> [Exercise] For the entries that follow, restate word for word the line containing "was not expected.**", the line containing "- In the changed", and every line that lies between them.

> [Data records]
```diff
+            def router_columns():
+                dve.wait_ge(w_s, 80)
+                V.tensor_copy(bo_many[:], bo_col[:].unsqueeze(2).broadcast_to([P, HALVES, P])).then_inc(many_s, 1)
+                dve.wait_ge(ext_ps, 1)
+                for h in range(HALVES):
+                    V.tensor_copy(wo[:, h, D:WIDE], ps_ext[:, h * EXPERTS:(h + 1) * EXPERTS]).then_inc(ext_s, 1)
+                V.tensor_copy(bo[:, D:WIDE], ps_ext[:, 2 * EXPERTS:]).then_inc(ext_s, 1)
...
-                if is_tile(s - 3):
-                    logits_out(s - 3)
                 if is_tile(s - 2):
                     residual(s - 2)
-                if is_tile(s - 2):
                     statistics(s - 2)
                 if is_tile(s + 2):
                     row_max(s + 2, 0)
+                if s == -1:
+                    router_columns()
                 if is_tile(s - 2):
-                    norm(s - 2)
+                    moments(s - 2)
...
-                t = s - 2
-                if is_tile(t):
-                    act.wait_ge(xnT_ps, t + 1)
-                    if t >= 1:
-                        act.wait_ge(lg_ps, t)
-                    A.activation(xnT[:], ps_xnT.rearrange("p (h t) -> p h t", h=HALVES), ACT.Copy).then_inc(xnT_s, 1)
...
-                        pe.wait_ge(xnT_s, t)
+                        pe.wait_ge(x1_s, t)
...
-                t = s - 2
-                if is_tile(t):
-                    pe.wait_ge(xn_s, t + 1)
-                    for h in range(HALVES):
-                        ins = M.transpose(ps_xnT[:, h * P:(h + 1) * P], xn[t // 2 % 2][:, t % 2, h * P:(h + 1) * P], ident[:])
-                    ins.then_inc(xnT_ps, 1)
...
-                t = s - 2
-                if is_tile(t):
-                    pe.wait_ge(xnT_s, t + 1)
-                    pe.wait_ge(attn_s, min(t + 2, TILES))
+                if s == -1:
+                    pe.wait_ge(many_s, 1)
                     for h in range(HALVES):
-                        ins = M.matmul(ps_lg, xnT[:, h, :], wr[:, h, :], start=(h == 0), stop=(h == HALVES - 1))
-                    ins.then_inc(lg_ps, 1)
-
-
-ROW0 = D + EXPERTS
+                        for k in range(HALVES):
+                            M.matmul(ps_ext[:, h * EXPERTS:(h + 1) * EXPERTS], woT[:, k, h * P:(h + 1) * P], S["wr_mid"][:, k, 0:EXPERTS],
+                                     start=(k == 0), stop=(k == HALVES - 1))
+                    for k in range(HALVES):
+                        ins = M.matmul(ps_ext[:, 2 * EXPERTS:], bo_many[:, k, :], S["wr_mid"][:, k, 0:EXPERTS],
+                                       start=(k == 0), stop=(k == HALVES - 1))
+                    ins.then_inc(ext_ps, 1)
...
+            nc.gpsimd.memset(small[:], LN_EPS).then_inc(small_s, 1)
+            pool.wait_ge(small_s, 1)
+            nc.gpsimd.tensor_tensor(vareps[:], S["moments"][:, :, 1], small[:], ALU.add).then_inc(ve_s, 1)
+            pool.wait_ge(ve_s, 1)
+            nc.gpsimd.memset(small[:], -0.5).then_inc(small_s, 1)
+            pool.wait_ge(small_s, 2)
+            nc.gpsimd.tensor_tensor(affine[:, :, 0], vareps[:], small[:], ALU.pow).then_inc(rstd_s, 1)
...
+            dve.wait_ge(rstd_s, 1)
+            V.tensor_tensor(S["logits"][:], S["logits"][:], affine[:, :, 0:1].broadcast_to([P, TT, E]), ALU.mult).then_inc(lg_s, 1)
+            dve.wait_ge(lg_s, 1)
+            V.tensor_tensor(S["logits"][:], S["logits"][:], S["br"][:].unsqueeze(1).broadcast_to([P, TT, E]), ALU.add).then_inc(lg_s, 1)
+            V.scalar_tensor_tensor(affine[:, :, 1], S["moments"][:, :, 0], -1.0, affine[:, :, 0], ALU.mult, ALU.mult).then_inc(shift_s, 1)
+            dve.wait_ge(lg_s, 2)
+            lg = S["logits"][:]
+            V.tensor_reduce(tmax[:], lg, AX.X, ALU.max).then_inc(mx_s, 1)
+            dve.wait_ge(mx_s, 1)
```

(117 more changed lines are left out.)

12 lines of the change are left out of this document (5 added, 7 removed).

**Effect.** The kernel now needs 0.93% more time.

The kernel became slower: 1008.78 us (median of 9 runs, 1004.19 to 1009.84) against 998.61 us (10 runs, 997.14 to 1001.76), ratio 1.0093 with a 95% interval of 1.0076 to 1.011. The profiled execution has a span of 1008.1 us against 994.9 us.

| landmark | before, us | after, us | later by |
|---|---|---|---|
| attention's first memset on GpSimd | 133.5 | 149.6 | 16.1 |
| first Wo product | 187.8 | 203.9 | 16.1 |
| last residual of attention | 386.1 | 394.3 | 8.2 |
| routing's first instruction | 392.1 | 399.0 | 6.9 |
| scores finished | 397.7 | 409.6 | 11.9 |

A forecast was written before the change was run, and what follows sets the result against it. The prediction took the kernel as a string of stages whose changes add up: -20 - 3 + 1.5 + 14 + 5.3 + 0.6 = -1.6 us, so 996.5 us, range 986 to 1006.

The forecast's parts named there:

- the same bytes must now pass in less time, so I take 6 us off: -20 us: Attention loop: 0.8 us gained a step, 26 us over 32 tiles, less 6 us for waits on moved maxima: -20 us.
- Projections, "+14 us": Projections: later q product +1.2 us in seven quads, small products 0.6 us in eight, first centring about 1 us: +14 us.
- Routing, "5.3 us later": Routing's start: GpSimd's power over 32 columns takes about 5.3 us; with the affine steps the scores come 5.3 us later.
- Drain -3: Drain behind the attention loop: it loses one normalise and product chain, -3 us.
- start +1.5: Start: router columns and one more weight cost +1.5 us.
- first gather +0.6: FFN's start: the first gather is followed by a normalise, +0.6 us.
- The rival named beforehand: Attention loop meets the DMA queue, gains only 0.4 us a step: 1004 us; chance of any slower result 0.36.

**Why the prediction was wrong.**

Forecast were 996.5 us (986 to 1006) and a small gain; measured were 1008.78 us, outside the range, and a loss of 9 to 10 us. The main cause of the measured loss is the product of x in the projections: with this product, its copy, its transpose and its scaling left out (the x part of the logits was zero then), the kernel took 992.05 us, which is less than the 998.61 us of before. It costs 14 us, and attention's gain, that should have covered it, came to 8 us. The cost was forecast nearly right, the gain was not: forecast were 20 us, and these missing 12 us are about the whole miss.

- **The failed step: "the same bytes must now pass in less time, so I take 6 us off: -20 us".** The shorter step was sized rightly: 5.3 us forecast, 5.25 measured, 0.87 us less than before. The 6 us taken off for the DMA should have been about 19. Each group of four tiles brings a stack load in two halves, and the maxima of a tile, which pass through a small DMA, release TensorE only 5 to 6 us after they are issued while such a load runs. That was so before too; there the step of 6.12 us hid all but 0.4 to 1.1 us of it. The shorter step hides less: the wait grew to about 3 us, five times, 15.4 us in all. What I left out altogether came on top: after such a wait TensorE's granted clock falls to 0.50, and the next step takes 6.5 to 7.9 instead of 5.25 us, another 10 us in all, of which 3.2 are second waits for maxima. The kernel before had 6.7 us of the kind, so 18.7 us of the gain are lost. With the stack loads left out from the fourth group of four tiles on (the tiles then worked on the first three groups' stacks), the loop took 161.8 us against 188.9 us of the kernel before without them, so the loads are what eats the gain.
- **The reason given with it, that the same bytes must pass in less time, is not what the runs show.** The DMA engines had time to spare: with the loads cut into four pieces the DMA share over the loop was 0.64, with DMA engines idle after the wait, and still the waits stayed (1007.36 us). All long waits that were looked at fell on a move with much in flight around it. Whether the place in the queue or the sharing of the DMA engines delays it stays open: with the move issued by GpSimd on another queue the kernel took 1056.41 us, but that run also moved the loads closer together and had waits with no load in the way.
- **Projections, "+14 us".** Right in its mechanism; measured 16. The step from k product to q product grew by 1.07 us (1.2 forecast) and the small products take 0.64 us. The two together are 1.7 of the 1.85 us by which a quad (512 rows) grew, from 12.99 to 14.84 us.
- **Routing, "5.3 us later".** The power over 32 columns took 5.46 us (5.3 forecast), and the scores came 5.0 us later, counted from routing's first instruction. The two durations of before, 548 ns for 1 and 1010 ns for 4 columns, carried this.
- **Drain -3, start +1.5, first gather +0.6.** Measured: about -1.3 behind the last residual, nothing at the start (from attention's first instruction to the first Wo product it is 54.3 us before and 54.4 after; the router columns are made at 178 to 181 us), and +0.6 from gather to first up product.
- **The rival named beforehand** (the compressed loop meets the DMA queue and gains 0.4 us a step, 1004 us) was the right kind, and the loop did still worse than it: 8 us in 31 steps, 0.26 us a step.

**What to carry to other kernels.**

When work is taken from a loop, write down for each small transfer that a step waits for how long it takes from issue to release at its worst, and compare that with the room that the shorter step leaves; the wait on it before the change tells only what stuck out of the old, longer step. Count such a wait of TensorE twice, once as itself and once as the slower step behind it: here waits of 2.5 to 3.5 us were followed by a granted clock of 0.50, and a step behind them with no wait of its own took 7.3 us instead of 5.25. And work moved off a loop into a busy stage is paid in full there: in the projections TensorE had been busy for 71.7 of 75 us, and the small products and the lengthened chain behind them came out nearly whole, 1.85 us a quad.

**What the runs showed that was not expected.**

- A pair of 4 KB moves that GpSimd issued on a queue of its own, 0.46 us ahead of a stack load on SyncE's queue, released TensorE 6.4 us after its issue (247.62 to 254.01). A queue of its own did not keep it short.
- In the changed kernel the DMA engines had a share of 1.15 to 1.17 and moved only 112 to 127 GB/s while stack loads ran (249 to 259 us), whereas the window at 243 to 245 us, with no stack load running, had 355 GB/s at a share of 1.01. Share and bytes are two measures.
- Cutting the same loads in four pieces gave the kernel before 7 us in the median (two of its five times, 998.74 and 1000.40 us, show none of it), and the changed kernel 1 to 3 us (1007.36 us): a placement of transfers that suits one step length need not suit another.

> [Written solution]
**What the runs showed that was not expected.**

- A pair of 4 KB moves that GpSimd issued on a queue of its own, 0.46 us ahead of a stack load on SyncE's queue, released TensorE 6.4 us after its issue (247.62 to 254.01). A queue of its own did not keep it short.
- In the changed kernel the DMA engines had a share of 1.15 to 1.17 and moved only 112 to 127 GB/s while stack loads ran (249 to 259 us), whereas the window at 243 to 245 us, with no stack load running, had 355 GB/s at a share of 1.01. Share and bytes are two measures.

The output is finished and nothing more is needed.